When I would hit what I thought was rock bottom over teaching during the pandemic, I would stop and think about the people who had it worse. Even within my own profession, I pitied most the young teachers who were teaching young children, who also had young children at home. Make them a single parent, and they win Queen for the Day, Pandemic Version.
I, on the other hand, am dealing near-adults and adults, and so my trials are mostly manageable (she said, naively, as she enters her fifth week of the semester, when there’s loads of times for things to go south).
We have a new winner, though, in the sweepstakes. With Gov. Ned Lamont’s announcement this week that the state would ease mask mandates for schools and child care centers, I hereby award the title of Worst Job Ever to local Board of Education members (trumpets, please), who haven’t had it easy up to now, and will most likely have it worse in the coming weeks.

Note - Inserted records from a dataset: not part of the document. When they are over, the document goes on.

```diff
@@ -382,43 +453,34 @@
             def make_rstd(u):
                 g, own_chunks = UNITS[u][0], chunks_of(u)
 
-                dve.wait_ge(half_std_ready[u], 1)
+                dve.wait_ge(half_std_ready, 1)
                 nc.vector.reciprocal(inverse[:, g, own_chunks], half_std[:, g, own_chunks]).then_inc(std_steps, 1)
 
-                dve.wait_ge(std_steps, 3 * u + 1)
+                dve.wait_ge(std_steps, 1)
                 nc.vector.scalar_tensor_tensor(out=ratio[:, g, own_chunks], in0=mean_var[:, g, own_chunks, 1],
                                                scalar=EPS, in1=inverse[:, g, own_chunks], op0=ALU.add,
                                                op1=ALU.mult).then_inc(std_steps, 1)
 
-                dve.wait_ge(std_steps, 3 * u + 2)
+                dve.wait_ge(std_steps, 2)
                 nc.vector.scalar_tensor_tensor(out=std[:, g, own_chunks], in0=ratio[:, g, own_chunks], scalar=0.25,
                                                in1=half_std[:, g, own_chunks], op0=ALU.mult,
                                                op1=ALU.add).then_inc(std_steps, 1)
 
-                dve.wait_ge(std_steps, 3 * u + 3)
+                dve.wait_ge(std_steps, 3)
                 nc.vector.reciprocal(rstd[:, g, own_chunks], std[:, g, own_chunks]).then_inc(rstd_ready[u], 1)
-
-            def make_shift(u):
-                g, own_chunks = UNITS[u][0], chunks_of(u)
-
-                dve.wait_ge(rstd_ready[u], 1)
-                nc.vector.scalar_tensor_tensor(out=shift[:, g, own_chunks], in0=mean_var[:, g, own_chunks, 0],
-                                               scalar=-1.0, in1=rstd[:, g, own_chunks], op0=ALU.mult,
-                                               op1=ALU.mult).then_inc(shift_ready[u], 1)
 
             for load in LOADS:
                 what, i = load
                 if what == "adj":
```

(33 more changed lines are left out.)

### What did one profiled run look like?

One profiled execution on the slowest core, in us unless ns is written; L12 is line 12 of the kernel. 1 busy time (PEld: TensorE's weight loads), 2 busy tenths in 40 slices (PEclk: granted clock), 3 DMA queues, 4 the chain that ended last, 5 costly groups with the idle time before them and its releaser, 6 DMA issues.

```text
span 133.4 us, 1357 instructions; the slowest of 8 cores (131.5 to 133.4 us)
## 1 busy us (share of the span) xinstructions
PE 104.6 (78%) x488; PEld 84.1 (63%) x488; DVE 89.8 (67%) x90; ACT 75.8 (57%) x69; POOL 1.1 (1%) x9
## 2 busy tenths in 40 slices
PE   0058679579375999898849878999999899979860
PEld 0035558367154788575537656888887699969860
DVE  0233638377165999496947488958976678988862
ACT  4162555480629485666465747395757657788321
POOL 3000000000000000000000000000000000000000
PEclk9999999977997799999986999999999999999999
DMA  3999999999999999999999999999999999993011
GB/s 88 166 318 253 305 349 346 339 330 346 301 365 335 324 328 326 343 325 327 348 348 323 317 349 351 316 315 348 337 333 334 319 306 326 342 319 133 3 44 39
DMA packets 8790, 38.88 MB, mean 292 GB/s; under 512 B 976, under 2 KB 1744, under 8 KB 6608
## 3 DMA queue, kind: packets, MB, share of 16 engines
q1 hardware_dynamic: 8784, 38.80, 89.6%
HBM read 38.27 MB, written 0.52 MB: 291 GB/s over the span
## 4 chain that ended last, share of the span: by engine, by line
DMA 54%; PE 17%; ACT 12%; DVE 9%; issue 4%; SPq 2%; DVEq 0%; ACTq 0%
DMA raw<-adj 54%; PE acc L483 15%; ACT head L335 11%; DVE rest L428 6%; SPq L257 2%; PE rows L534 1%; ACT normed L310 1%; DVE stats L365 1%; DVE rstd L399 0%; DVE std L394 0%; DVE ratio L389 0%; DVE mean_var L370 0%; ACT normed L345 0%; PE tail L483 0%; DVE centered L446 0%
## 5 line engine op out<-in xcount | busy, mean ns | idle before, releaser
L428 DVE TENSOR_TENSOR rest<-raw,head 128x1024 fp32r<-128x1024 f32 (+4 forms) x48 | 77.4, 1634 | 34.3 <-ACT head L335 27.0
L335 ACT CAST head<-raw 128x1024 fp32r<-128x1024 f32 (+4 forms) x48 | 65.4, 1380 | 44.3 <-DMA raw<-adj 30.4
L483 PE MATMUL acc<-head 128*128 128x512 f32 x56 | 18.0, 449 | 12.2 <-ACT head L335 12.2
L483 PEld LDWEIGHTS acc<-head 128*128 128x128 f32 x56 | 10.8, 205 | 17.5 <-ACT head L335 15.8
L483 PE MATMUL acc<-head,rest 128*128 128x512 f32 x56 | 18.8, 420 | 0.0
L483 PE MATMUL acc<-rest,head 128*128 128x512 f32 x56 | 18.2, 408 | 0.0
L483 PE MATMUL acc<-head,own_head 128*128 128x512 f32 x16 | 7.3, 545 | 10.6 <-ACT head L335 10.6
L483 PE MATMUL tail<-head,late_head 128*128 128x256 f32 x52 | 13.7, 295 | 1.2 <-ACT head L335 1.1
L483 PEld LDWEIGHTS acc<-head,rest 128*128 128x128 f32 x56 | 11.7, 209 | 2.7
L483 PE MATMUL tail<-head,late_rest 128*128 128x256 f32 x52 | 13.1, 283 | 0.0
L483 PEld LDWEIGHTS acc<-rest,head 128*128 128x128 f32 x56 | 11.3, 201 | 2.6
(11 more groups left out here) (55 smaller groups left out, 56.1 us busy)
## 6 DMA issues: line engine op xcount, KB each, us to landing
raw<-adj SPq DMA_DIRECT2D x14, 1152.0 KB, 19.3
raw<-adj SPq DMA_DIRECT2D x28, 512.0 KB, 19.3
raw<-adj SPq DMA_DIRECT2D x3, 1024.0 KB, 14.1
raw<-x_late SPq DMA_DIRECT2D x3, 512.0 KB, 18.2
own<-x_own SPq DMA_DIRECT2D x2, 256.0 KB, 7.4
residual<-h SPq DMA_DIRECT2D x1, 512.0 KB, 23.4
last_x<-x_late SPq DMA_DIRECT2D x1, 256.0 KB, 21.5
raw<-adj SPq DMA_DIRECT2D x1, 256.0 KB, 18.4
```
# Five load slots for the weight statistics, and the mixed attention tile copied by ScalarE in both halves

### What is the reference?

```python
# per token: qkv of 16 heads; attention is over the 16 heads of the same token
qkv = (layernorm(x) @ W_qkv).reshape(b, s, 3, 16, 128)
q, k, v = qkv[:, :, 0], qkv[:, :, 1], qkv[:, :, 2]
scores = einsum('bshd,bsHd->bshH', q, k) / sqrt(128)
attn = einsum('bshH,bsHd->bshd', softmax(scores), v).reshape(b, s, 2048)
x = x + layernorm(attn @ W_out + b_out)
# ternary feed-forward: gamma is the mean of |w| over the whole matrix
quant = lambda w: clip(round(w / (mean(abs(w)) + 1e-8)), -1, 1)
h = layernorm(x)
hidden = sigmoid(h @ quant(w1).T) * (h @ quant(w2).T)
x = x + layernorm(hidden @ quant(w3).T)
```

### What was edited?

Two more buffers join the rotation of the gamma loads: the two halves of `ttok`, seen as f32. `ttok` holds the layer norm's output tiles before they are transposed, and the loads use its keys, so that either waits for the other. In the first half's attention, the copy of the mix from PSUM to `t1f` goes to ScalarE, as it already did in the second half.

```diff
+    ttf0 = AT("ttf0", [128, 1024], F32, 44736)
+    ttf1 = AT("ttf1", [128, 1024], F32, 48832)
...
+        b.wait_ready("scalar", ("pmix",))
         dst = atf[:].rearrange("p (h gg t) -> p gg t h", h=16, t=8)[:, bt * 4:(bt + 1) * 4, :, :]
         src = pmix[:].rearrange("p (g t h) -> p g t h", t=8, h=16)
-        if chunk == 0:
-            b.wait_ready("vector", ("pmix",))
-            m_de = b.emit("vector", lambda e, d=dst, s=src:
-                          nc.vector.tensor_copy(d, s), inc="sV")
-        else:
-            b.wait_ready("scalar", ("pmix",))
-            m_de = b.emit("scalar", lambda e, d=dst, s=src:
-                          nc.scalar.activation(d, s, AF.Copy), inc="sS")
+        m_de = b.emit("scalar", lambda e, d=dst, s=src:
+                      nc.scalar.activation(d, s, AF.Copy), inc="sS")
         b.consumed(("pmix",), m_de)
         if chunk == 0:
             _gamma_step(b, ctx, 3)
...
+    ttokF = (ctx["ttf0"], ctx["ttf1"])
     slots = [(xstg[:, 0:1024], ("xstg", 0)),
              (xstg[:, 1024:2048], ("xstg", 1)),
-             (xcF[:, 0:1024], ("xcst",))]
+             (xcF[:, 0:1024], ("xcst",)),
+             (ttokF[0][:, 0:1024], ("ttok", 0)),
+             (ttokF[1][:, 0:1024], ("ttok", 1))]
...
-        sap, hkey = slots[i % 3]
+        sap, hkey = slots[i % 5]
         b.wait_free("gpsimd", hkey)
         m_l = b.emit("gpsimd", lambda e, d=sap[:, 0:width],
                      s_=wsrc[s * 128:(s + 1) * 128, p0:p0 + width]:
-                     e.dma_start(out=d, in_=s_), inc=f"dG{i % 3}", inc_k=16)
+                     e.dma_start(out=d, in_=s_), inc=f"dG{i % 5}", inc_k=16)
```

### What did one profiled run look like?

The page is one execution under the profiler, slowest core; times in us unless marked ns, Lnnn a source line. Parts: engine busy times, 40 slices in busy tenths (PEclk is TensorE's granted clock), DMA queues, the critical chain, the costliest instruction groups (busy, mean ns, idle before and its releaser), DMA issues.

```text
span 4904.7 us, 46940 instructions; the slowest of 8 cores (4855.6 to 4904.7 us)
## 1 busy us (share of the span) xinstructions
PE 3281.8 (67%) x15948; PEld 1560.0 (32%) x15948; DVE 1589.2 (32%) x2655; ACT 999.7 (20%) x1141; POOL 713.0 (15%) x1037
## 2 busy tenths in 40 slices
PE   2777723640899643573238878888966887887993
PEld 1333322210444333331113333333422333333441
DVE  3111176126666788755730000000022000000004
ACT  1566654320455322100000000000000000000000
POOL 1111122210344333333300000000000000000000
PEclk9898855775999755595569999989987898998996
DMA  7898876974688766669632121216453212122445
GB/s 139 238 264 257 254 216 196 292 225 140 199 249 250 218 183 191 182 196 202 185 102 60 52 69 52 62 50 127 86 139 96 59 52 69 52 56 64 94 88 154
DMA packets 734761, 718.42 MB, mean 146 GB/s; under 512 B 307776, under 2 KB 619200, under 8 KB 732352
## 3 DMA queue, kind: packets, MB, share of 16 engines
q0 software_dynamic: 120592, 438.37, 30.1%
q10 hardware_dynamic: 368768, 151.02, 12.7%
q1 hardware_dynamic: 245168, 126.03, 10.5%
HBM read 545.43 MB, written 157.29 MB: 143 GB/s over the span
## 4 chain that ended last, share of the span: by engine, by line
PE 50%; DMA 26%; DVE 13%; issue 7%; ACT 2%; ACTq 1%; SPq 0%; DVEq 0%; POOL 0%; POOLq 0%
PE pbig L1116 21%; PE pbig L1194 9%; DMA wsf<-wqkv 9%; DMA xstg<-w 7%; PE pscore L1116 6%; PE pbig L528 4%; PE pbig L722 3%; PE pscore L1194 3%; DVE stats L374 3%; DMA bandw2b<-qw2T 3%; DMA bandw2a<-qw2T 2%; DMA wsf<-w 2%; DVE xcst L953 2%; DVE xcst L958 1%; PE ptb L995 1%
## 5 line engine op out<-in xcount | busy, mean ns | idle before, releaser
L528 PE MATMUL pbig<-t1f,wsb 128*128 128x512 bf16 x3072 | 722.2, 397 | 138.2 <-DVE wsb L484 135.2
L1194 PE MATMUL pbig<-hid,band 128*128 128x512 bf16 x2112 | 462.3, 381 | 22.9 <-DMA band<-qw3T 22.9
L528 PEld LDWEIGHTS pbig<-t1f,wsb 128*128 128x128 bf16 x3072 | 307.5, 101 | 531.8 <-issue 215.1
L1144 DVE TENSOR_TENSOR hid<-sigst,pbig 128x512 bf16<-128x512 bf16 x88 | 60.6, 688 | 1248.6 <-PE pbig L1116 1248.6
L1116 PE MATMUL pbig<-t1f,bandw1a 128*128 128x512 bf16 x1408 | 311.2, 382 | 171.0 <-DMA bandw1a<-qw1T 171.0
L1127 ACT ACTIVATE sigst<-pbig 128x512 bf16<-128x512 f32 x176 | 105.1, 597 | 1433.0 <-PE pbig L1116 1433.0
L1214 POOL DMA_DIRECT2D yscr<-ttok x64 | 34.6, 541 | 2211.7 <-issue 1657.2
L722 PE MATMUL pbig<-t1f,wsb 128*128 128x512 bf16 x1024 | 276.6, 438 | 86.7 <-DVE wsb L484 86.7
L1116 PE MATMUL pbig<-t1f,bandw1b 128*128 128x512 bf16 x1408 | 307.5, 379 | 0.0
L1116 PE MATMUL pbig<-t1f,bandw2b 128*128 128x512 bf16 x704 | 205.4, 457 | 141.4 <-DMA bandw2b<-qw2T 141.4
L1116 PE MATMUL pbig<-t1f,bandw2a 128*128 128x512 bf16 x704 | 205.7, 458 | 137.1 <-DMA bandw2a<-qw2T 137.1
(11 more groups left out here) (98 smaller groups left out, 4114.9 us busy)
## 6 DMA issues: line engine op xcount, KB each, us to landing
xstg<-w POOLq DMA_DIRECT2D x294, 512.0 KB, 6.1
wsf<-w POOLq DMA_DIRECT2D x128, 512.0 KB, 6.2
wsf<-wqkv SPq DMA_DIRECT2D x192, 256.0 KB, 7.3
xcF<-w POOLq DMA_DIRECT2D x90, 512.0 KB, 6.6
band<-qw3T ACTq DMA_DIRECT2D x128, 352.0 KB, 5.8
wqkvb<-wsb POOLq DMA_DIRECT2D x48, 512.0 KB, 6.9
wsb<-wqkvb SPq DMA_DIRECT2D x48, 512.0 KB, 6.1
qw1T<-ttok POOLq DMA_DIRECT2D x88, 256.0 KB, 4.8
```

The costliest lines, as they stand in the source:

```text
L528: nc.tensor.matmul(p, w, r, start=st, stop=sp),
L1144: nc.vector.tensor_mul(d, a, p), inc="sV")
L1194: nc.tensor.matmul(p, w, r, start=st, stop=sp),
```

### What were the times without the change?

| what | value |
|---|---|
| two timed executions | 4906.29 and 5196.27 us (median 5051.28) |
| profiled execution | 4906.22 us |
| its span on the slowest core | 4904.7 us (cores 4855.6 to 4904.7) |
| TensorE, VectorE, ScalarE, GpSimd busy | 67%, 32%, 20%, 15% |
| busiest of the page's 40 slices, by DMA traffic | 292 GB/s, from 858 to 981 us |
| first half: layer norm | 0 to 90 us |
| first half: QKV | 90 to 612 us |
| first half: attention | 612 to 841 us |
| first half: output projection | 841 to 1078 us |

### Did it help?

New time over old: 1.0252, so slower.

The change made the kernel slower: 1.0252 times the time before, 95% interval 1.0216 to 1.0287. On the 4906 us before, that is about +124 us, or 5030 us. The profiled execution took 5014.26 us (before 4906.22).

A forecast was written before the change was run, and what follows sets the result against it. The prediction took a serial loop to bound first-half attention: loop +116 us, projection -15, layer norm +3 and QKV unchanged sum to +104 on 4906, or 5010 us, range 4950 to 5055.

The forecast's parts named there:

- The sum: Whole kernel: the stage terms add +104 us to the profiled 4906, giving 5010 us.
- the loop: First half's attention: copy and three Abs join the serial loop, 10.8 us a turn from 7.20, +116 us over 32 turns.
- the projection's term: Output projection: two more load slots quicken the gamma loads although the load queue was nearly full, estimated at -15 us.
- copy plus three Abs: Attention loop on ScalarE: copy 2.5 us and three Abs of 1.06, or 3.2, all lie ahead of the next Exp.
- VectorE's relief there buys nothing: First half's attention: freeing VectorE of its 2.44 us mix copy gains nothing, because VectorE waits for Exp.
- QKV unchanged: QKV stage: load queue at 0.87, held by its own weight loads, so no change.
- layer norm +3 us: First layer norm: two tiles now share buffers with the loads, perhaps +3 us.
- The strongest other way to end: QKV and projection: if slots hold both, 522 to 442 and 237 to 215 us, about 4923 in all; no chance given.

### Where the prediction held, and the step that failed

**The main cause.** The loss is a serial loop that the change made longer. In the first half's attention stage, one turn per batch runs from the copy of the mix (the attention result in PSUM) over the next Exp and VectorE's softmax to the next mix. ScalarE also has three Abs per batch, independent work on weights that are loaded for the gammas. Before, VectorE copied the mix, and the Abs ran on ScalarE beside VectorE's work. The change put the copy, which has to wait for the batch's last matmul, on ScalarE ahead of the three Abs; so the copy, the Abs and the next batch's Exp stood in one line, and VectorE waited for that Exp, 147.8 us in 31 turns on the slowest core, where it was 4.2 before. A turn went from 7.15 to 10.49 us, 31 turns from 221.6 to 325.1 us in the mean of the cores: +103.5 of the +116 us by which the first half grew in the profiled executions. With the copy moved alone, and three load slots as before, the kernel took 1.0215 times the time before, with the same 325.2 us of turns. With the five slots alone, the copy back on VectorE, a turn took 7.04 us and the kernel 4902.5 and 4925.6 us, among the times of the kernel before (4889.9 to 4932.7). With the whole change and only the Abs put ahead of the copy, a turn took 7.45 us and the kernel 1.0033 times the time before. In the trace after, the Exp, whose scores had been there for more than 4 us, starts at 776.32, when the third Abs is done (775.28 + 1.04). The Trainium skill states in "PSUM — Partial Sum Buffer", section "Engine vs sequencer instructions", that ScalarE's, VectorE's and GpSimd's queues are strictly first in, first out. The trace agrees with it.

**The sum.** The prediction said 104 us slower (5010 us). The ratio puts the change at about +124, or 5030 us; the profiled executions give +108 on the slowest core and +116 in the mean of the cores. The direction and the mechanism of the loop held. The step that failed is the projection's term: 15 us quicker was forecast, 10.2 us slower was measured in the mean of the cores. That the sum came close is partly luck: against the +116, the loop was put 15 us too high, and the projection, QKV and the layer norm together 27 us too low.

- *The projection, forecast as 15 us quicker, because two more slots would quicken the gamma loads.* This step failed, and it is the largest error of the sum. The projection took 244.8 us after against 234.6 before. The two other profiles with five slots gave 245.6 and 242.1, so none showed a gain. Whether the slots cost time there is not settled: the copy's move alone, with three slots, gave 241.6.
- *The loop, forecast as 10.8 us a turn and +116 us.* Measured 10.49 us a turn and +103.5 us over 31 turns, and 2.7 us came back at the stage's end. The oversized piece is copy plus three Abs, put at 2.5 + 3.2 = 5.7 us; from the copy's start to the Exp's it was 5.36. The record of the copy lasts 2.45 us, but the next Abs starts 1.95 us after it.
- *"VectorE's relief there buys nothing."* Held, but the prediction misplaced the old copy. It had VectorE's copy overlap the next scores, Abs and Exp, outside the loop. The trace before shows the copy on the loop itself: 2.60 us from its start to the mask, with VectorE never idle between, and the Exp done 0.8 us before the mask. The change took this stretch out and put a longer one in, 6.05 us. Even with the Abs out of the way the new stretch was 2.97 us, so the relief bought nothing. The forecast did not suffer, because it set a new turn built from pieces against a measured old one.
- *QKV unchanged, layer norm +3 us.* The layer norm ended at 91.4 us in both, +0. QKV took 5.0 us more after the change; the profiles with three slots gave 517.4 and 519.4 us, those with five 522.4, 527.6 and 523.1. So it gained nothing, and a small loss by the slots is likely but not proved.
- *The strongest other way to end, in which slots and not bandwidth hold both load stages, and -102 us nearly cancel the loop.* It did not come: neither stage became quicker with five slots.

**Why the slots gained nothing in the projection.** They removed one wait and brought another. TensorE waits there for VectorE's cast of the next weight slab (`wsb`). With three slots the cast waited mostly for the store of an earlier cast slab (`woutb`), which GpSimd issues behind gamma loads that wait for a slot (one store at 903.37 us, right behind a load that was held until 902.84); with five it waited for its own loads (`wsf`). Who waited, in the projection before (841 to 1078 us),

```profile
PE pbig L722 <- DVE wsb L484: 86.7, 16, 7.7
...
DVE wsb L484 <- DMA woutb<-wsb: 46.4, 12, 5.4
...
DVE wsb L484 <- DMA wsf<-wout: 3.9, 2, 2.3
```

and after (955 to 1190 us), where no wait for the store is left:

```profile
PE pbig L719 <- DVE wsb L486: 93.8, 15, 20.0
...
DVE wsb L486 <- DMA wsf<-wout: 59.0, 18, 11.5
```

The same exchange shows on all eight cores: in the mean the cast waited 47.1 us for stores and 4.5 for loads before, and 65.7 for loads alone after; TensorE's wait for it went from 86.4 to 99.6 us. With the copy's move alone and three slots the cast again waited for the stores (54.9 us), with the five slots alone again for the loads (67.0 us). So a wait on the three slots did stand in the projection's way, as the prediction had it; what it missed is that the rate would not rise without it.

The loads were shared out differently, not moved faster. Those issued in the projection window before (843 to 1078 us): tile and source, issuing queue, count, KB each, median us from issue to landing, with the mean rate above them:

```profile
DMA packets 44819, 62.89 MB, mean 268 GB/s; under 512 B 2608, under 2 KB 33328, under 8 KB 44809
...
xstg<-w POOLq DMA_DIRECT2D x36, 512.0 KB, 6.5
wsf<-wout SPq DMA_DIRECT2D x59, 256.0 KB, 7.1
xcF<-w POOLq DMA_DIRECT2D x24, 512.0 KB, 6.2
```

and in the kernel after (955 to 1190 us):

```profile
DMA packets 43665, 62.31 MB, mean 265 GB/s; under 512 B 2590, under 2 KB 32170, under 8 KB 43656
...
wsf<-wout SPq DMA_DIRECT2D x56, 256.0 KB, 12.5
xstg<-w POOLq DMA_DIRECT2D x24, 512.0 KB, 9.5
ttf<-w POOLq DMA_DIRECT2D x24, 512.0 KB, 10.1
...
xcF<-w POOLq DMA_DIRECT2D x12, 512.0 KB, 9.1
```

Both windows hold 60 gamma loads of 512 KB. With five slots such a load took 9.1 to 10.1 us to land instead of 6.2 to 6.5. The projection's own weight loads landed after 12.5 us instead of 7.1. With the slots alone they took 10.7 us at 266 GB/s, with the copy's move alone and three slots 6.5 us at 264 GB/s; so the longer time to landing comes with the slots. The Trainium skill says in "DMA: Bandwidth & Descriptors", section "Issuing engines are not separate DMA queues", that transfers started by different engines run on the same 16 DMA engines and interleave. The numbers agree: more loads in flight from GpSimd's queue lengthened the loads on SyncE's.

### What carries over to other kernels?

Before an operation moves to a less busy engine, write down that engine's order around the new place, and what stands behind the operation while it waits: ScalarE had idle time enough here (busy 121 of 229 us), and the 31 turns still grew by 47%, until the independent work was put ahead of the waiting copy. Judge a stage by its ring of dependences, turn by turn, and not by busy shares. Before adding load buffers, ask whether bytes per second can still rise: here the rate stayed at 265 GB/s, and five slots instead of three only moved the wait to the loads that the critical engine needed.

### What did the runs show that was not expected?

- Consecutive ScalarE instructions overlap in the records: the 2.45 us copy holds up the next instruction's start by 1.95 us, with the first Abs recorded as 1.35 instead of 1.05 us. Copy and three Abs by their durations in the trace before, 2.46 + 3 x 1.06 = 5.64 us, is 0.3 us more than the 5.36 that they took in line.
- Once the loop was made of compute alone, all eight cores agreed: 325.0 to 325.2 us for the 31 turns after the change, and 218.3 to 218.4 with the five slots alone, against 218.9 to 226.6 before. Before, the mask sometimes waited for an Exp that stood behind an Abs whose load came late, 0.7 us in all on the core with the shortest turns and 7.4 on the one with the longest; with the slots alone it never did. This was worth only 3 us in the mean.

We’ve already seen idiocy in Glastonbury (over a school mascot), and in Haddam-Killingworth (masks, naturally), among other places. We’ve seen the stupid everywhere, really, so much so that some boards have sought to cut off a vital part of those meetings, public comment, simply because some people make it so that the rest of us can’t have nice things.
Connecticut has roughly 1,400 people serving on school boards, which for years were mostly quiet affairs unless someone wants to argue about a dirty book or evolution. As we dive deeper into February, let us remind ourselves that these are volunteers, they’re doing this for free, and if you feel the need to yell and punch, join a gym or buy a bag. School board members are not your enemy. They may be every bit as frustrated as you are over mandates/leadership/science. Treat them with care.
Thanks for this. All my family are, or have been, public school teachers. We all grew up with supper conversations being about schools, administrators, teachers, Boards of Ed, and acting out parents. You are good to point out that these folks are volunteers. I cannot wait for this mask conversation (and the need for masks) to be FAR behind us. I am world weary.
Goes along with the cultural environment in which what the GOP is advertising as their excellence, their quid-pro-quo, their attractiveness to voters, is not a vision for the nation and world with policy to work toward it, but (destructive) power.
My God, I'm depressed. But enduring. And kicking.